What do you do when your kid wants to wear jeans that sag well below his butt, t-shirts with vulgar words and head wear that smacks of gang paraphernalia?
No idea. Don’t ask me. My kids are still into Spiderman, Princesses and Elmo.
Our almost four-year-old (he turns four on Halloween…yeah!!!) has gotten quite good at dressing himself these days. Well, sort of.
See, ever since he had the capability to put his own shoes on, he’s quite nearly insisted they be placed on the wrong feet. Once he reached an age of relative reasoning (I know…I know…he’s only almost four…that’s why I said ‘relative’) I started asking him questions like: “Don’t your feet feel uncomfortable with your shoes on that way?” He’d always shake his head ‘no’ and run off to play. And I’d let him keep his shoes on however he damn-well pleased, because I didn’t want to mess with the burgeoning independence thing.
But it’s not just his shoes. When he dresses himself, which is most days now, he puts everything on backwards: his t-shirt logos (construction trucks, robots and the like…no slang or gang lingo, thank you very much) face the back, his pants pockets are inaccessibly facing the wrong way…even his underwear (when he remembers to put it on) faces backwards. But he’s proud as pudding when he comes out of his room in the morning–school outfit in place–and I just don’t have the heart to change it. So off to preschool he goes, looking like a little white version of Kriss Kross.

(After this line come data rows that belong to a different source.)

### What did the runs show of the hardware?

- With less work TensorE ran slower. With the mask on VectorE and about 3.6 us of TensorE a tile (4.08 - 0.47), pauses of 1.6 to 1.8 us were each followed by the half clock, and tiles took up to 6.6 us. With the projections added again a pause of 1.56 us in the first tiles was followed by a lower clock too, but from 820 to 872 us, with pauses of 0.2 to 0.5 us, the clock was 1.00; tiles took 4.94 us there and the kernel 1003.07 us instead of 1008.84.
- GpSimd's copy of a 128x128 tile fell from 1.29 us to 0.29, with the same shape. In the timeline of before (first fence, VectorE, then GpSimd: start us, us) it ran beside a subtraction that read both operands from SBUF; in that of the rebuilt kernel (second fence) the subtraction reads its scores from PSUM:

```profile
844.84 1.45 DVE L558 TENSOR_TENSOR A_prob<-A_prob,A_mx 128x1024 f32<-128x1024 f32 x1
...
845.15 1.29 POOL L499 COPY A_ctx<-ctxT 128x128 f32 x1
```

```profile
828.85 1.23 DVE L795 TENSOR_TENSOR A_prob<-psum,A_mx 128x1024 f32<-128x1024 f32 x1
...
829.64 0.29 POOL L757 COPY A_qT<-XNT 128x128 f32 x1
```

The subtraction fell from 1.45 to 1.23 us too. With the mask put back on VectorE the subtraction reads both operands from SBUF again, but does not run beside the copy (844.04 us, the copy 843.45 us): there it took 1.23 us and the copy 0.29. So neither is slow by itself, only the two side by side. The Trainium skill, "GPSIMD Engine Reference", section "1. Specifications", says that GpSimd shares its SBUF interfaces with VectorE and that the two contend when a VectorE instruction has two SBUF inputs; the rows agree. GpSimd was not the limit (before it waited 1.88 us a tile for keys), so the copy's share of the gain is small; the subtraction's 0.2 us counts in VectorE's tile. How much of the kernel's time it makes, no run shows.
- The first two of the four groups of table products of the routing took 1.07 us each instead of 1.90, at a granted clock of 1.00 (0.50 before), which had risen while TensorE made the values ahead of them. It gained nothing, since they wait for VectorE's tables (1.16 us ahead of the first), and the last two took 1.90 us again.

Yesterday morning while rushing the kids through another rmorning routine before leaving for school drop-offs, I summoned him to join the rest of us in the bathroom for teeth brushing time. Unable to decipher between the words “conncentrate” and “focus,” he called back from the opposite end of the house,
“Mom! I’m trying to focustrate on putting on my shoes!”
And you know what? That time he got them on the right feet.